LAHORE: Effective trade policies require consistent enforcement, transparency and strategic incentives to achieve national economic goals while curbing illicit trade practices. Unfortunately, Pakistan’s trade policies fail to meet these objectives.
Trade policy serves as a framework for regulating international trade to foster economic growth, generate employment, maintain a balance of payments, and promote industrialisation. It influences tariffs, subsidies, quotas and agreements to encourage exports, manage imports, and protect domestic industries. A well-structured policy ensures competitive integration into global markets, sustainable development and technological advancement.
For economies like Pakistan, the primary objectives of trade policies are to expand market access and strengthen foreign exchange reserves. They also aim to support nascent or strategic sectors against unfair foreign competition and diversify markets to reduce reliance on limited sectors. Effective trade policies enhance competitiveness through innovation and cost reduction, spur employment by driving industrial and service sector growth, and align trade balances through export-import optimisation.
Pakistan’s trade policy faces several significant challenges, including over-reliance on the textile sector, which constitutes over 60 per cent of exports, and minimal focus on high-value industries like engineering goods and IT. The country also depends heavily on a few markets, such as the EU and the US, while largely neglecting emerging economies.
Poor coordination between federal and provincial authorities and weak monitoring mechanisms further undermine the effectiveness of trade policies. High import duties inflate production costs for export-oriented industries, while limited financial, research, and capacity-building support hampers exporters’ competitiveness. Logistics and infrastructure deficiencies, including inefficient transport systems, port bottlenecks and high energy costs, also weaken Pakistan’s trade position.
Furthermore, lax enforcement of anti-smuggling laws enables smuggling to thrive, undermining formal trade. Complex procedures and slow refund mechanisms deter exporters.
Under-invoicing and smuggling are critical challenges that undermine trade policy goals.
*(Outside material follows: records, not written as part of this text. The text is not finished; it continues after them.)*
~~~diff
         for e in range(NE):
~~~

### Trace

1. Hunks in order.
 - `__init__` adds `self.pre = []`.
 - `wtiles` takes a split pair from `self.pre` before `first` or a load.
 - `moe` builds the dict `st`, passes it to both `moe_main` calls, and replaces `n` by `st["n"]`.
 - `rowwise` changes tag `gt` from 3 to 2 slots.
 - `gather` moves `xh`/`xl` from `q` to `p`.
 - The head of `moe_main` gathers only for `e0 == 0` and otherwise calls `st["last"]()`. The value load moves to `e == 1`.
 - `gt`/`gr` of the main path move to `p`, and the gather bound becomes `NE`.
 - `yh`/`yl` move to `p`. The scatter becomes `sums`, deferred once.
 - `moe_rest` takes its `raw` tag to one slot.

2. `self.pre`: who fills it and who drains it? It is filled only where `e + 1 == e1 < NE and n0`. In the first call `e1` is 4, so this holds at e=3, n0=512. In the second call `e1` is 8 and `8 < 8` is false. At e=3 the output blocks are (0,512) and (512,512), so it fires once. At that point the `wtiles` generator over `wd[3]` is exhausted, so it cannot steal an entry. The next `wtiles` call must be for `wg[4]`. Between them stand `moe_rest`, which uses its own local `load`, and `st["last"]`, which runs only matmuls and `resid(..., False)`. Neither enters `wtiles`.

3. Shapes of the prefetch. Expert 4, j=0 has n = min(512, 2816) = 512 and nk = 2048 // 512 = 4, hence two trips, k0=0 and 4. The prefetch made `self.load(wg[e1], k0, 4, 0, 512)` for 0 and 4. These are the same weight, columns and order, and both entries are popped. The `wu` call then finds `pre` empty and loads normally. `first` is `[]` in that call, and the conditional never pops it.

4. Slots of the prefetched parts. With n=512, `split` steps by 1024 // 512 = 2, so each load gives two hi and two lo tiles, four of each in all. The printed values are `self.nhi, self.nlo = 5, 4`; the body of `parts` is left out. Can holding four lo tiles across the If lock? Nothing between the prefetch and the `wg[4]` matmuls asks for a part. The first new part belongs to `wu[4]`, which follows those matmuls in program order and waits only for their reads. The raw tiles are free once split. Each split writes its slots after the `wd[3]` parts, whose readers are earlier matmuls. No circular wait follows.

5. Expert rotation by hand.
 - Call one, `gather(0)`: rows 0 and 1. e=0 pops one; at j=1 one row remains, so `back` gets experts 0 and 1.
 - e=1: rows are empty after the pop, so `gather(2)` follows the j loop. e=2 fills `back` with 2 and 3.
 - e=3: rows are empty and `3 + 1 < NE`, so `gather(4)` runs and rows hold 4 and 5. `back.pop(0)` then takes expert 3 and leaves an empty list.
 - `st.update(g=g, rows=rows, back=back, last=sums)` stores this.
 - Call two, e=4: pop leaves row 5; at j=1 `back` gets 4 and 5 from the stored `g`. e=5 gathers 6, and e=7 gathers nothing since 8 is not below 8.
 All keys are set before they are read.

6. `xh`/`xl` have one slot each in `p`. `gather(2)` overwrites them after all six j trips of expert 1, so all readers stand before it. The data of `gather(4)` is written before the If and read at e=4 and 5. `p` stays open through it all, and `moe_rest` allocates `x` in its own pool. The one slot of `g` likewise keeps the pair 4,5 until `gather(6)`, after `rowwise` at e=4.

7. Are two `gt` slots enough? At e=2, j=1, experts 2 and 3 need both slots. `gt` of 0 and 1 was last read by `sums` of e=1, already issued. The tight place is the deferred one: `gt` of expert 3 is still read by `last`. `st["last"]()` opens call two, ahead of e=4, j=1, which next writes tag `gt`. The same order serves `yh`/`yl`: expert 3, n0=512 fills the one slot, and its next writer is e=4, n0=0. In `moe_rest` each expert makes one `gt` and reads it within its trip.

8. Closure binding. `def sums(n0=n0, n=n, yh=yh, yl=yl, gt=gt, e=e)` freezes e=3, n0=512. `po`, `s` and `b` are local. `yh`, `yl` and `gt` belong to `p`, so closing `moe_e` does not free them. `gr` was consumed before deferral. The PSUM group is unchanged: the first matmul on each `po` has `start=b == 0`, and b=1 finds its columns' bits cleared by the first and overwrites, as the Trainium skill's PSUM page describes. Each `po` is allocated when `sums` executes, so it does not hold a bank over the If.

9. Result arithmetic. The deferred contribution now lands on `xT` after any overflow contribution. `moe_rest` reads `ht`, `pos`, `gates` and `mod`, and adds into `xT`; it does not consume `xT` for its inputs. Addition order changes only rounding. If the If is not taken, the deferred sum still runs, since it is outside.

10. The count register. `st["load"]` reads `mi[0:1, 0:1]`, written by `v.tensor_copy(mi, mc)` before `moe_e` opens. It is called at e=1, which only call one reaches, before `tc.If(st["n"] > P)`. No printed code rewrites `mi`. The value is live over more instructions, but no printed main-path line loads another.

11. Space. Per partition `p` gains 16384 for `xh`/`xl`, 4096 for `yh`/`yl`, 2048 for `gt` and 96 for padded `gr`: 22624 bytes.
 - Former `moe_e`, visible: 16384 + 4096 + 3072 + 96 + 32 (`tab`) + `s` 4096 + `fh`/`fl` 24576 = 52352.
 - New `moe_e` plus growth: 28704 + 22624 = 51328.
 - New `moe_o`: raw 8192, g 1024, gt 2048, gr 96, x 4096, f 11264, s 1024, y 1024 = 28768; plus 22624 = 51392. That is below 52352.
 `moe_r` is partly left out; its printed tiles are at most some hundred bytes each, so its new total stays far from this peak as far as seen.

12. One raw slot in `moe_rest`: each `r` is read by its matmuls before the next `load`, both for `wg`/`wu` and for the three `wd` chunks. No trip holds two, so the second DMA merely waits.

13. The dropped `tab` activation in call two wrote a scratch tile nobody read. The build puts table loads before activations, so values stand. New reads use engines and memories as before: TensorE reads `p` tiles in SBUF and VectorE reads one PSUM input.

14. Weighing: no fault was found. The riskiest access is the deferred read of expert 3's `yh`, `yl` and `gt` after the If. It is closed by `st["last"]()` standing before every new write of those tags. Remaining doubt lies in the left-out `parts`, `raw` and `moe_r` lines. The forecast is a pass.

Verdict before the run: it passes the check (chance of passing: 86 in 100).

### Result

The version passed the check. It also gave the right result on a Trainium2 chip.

Under-invoicing reduces customs duties and tax revenues, distorts trade statistics and facilitates money laundering. Smuggled goods, often sold at lower prices, harm formal traders and industries, stifling local production and industrial growth.
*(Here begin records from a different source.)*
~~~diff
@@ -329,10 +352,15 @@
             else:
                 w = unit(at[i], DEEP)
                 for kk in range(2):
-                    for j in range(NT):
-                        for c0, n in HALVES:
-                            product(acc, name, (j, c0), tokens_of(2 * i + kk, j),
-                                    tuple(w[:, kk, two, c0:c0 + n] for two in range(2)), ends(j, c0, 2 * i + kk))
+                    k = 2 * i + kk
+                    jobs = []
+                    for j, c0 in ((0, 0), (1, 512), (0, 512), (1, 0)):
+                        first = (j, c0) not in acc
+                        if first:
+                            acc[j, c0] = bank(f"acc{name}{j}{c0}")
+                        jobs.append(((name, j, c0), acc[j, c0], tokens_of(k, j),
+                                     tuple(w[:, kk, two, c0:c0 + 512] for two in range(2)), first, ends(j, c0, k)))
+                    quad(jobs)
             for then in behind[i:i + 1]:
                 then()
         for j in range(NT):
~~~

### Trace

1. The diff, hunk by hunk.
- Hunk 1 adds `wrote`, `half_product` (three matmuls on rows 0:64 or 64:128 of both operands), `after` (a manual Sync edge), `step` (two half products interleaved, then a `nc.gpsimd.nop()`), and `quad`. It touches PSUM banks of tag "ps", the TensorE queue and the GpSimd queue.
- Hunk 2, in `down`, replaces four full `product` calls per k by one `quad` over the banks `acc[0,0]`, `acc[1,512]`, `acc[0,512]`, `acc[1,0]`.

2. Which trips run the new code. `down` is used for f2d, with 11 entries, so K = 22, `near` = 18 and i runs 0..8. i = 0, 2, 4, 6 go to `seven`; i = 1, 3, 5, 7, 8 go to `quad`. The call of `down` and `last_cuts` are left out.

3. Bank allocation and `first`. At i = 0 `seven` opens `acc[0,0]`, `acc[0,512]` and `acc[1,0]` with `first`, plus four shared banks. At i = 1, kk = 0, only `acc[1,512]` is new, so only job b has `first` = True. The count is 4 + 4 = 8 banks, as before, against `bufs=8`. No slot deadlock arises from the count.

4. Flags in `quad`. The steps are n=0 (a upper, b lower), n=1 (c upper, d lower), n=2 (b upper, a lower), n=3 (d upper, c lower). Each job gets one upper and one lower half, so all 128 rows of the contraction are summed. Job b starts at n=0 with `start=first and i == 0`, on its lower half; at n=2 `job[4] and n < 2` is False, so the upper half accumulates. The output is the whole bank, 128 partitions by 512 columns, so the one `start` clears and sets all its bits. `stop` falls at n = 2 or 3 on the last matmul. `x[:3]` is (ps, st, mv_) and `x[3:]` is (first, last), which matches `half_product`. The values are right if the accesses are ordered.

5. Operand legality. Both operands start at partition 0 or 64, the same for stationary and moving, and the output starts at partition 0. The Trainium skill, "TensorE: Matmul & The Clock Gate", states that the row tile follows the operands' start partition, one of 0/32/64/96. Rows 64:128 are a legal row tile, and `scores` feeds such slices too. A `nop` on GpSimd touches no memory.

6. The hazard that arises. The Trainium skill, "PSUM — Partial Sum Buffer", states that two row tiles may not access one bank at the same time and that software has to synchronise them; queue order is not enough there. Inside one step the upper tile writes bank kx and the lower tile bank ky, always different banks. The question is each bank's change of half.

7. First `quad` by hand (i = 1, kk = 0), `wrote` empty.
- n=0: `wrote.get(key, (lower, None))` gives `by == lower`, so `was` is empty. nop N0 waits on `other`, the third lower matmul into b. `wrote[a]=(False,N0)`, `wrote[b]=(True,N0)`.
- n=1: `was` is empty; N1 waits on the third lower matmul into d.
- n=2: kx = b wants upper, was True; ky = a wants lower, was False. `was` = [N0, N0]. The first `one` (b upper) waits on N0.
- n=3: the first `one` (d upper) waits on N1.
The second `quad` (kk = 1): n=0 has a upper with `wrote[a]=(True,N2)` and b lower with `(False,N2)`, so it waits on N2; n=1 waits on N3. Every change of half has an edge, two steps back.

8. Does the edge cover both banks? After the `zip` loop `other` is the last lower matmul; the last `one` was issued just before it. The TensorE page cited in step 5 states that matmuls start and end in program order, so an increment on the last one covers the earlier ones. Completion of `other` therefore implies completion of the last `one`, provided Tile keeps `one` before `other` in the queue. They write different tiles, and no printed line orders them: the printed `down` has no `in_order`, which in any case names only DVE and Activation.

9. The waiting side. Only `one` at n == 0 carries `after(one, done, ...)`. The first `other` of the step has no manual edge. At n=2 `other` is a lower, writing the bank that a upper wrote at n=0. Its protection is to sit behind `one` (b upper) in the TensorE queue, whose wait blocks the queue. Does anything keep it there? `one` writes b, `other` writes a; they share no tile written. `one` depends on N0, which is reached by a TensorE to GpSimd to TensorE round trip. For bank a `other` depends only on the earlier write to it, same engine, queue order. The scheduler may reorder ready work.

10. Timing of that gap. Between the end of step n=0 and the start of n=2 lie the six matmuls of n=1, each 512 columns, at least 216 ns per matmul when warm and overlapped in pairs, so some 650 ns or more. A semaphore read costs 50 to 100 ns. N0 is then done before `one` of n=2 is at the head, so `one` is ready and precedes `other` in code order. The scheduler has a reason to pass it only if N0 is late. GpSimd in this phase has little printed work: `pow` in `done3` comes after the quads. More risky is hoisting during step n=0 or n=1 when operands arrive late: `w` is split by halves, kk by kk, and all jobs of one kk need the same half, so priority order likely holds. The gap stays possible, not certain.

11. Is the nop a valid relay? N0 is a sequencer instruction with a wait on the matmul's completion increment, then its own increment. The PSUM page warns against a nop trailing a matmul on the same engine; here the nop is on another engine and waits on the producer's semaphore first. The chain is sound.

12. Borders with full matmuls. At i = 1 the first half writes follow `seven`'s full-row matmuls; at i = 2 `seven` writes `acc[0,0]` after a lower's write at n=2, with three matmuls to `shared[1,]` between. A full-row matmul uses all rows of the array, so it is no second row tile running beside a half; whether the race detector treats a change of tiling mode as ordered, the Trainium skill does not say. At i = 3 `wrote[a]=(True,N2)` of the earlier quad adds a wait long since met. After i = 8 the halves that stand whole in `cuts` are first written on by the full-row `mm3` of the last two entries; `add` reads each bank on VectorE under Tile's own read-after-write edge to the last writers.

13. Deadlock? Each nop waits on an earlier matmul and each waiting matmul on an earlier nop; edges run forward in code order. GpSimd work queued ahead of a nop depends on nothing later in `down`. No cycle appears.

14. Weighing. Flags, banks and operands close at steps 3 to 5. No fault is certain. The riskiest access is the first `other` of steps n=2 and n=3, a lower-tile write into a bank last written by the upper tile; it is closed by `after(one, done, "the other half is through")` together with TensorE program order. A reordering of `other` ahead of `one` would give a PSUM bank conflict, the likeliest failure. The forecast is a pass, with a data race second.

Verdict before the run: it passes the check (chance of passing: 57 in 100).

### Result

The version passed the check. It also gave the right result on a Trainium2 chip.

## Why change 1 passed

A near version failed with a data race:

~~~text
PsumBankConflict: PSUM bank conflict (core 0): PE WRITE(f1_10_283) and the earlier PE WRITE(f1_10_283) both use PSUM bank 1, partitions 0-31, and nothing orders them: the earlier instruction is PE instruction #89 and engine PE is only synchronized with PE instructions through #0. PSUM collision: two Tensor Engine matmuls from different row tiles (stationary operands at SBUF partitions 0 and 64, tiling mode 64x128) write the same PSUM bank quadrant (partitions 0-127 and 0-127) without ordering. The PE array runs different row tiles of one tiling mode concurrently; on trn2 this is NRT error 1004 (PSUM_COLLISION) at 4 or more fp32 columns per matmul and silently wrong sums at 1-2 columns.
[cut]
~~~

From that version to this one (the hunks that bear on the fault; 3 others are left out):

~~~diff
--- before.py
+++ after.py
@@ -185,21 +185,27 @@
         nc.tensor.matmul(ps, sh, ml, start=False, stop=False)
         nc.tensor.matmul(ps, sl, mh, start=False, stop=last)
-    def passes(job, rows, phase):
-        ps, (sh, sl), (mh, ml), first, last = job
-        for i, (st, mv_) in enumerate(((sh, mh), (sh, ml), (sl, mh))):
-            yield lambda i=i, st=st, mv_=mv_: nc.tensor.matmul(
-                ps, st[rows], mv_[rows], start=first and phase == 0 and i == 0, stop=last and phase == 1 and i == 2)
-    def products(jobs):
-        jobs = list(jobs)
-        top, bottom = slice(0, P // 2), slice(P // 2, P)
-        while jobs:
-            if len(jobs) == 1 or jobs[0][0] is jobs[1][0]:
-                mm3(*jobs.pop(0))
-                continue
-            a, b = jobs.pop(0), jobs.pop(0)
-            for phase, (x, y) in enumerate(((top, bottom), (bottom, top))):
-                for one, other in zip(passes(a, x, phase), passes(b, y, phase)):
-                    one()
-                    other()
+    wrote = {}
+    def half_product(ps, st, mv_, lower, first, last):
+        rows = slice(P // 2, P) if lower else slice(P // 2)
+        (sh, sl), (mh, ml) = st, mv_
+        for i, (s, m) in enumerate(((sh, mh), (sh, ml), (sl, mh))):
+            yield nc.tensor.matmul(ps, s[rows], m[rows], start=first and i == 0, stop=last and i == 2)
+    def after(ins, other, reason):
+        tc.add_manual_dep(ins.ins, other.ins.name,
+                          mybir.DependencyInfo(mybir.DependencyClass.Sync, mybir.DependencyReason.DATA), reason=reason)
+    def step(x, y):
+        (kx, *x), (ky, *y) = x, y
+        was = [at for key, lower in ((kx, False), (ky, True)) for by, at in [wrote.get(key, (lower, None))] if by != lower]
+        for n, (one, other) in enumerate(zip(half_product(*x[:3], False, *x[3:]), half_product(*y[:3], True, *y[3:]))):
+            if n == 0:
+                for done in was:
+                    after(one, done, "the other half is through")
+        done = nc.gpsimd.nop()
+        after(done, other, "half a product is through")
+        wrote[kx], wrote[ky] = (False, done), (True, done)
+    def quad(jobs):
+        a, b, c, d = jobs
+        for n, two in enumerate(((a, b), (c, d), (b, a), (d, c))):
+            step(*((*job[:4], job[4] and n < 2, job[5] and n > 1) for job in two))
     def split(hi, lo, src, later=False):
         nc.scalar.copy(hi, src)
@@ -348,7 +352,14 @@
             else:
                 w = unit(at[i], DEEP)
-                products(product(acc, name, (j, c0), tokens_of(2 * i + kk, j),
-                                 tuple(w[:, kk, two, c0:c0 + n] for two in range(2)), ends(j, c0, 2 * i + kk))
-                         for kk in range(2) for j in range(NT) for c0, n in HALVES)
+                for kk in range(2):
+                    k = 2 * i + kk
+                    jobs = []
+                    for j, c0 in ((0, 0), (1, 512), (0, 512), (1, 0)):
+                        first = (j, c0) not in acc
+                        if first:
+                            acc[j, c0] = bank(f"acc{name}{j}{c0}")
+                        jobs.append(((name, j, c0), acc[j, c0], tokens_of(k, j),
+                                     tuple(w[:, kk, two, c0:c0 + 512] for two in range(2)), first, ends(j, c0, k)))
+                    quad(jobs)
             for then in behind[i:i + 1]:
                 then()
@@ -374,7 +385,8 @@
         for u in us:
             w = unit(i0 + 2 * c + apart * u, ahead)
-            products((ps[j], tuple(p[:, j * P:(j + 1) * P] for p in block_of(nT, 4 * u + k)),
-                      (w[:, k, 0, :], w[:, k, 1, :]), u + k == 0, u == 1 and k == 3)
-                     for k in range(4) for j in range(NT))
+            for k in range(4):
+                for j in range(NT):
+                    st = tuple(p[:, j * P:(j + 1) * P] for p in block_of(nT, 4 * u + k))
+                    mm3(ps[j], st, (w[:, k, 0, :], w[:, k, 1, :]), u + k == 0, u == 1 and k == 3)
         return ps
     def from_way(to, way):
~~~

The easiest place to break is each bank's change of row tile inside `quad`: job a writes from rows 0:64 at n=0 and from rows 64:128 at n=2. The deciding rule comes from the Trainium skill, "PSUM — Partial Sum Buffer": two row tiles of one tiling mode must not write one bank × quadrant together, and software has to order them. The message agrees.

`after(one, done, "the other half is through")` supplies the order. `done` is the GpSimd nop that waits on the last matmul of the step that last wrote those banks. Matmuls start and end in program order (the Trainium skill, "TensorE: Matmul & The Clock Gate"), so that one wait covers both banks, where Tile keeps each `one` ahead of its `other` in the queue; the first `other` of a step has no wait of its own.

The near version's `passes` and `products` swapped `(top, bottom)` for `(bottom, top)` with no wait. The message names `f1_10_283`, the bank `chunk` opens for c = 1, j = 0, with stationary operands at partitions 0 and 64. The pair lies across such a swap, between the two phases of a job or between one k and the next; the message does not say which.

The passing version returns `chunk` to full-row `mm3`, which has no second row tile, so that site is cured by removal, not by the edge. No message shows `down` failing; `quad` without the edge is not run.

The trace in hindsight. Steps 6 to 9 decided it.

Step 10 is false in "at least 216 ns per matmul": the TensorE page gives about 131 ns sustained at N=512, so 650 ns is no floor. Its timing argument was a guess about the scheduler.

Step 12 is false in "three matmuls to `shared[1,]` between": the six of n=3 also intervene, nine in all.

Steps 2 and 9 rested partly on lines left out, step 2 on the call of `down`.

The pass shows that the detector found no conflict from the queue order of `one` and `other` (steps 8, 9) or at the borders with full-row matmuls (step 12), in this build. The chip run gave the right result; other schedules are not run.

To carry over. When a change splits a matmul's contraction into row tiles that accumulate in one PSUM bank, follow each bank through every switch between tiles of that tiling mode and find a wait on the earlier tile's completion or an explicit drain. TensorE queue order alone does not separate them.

These practices bypass tariffs, undercutting domestic producers and creating an uneven playing field. They discourage investment in protected industries and erode the effectiveness of tariff protections.
Countries like India, China and Vietnam provide successful models for combating smuggling and under-invoicing: India employs goods and services tax (GST) networks and conducts regular market inspections, requiring sellers to provide proof of origin or tax payments.
China uses its golden tax system and border surveillance to deter smuggling. Vietnam has embraced customs digitisation and imposes heavy fines and jail terms for illicit trade practices.These nations also enhance collaboration among customs, tax authorities and law enforcement, engaging trade associations to discourage the sale of illegal goods.
Pakistan must adopt similar measures, including digitising its tax and customs systems, enforcing strict penalties for illicit trade, and ensuring robust monitoring and coordination. Addressing trade policy flaws will pave the way for a more competitive, diversified and growth-oriented economy.